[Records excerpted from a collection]

○ ○ ○ ○

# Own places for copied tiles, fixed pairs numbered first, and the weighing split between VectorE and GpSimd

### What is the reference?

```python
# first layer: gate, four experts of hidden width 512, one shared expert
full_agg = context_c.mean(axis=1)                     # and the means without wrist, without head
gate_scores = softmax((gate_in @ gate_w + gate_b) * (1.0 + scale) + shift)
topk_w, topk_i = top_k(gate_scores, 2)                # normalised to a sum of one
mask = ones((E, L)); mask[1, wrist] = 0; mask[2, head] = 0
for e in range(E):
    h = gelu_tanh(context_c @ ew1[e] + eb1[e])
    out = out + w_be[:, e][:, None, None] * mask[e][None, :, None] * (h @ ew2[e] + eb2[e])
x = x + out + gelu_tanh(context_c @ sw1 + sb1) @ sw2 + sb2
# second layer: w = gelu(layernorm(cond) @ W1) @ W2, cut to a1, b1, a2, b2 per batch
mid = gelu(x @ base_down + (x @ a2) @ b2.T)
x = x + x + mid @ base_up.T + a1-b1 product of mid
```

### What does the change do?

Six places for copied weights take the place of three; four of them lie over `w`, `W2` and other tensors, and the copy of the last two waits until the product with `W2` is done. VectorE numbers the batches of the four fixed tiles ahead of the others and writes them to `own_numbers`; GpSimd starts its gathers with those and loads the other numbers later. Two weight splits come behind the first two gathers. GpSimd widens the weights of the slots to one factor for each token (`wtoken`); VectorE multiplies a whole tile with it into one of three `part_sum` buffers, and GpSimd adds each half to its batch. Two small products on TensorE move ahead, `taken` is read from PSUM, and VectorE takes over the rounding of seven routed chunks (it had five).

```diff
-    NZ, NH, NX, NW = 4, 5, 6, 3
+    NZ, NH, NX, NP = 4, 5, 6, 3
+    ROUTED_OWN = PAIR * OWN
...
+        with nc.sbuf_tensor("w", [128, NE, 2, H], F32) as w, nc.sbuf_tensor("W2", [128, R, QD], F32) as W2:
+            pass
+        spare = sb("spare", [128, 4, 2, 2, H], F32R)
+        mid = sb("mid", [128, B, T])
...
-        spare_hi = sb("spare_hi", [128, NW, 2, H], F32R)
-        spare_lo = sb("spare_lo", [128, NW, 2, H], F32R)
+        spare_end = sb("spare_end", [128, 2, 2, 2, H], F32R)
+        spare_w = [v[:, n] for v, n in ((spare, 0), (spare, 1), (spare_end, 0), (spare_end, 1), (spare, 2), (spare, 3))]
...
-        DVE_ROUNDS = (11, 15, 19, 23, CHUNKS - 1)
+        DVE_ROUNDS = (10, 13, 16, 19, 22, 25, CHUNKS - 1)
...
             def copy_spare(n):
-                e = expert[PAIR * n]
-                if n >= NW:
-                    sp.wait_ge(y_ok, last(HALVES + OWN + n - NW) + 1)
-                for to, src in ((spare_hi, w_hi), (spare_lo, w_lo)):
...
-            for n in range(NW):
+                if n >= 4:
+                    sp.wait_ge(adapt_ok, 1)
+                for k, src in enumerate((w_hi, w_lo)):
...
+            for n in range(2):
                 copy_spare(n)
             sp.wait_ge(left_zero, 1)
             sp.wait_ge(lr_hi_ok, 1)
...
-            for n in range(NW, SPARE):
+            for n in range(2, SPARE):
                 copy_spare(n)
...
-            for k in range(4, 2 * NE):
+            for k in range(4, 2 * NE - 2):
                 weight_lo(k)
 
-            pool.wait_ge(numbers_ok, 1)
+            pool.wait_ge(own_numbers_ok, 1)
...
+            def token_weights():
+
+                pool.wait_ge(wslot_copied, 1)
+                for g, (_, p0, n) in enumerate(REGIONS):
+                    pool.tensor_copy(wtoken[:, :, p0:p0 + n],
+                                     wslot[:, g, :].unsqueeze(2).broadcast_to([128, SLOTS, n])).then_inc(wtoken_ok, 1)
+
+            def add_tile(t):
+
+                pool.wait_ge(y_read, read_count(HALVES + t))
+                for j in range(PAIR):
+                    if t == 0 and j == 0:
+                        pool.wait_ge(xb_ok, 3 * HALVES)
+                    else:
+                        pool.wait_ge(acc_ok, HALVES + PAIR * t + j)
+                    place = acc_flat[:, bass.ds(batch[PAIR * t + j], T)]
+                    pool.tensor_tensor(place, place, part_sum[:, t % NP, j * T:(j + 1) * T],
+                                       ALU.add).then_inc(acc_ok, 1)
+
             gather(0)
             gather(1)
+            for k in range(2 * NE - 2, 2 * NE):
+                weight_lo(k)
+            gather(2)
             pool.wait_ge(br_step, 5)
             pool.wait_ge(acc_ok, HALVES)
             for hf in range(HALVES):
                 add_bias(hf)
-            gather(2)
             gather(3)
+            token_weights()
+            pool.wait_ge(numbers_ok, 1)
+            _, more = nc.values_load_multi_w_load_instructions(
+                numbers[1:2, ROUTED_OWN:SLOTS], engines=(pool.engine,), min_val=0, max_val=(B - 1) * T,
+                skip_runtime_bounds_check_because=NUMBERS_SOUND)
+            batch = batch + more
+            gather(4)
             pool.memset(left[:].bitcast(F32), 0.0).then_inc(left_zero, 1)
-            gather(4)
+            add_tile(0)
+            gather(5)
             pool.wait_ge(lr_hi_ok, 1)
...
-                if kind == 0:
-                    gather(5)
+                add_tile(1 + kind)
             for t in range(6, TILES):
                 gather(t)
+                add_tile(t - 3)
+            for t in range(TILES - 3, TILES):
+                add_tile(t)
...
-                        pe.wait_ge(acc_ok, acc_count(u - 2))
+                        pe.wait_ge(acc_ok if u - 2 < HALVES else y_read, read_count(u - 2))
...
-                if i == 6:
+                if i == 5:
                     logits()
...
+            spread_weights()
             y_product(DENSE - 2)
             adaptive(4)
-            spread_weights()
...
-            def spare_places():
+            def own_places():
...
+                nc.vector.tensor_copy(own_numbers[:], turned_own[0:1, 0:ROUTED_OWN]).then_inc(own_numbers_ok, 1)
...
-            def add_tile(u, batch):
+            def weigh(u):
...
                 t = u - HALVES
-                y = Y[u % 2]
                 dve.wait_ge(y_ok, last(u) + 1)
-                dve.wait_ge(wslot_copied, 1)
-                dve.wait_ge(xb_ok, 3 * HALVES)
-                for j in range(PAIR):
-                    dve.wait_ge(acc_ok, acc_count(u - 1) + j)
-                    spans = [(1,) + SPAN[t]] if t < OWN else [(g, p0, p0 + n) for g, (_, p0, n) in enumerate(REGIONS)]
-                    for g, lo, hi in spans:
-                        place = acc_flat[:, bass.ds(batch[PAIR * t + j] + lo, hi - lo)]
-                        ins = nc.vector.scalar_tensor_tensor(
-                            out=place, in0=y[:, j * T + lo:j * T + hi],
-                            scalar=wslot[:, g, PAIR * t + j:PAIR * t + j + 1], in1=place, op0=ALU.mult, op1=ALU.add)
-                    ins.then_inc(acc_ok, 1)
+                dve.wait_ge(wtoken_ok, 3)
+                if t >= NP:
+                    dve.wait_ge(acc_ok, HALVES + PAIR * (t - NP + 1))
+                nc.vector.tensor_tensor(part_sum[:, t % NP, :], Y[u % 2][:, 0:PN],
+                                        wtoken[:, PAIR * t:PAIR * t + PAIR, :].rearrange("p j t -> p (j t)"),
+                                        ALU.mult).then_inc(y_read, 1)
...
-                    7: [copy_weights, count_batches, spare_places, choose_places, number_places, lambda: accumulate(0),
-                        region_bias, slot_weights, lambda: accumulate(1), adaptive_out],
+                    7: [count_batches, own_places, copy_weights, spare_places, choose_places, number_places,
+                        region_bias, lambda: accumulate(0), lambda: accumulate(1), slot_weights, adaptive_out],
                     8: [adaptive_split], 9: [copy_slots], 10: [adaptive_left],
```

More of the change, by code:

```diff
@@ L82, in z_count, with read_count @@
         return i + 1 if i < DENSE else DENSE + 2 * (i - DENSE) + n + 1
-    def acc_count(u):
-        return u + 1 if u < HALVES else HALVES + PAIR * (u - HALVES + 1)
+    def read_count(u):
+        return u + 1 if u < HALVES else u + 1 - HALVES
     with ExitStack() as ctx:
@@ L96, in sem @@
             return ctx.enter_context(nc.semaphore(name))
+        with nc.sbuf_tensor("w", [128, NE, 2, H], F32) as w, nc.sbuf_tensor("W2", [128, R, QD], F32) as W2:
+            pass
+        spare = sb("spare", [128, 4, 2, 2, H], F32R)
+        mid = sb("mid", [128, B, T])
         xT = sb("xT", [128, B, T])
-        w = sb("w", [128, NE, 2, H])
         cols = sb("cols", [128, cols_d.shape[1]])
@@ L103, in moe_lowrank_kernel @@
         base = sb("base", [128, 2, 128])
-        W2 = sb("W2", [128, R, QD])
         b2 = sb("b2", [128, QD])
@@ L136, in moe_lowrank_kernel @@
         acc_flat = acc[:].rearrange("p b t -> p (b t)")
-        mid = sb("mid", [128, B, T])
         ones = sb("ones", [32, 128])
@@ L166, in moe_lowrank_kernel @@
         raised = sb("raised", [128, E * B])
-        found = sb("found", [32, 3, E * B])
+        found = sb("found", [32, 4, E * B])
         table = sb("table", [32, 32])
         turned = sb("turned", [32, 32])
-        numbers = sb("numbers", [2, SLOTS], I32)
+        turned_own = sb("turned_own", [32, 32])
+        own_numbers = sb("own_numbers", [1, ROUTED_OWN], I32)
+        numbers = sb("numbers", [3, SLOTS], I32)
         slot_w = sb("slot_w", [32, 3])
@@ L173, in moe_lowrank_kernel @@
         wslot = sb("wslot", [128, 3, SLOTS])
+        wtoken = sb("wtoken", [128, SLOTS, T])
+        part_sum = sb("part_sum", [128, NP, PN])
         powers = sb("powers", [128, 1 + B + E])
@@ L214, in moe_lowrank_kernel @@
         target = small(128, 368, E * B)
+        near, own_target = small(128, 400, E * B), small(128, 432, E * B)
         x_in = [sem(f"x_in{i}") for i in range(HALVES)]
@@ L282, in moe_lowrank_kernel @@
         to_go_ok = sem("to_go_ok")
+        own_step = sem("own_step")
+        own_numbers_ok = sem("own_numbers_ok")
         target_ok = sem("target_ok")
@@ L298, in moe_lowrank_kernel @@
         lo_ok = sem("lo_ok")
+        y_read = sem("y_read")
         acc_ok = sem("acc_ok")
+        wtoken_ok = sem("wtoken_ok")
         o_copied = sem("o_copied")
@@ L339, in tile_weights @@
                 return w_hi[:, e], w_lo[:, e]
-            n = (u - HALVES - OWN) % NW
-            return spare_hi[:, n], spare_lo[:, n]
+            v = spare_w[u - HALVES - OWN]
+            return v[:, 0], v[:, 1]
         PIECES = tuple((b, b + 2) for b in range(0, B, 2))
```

○ ○ ○ ○

Each line of the data that holds "found" should be reported.

- _SOLUTION TO THE PROBLEM_:
-        found = sb("found", [32, 3, E * B])
+        found = sb("found", [32, 4, E * B])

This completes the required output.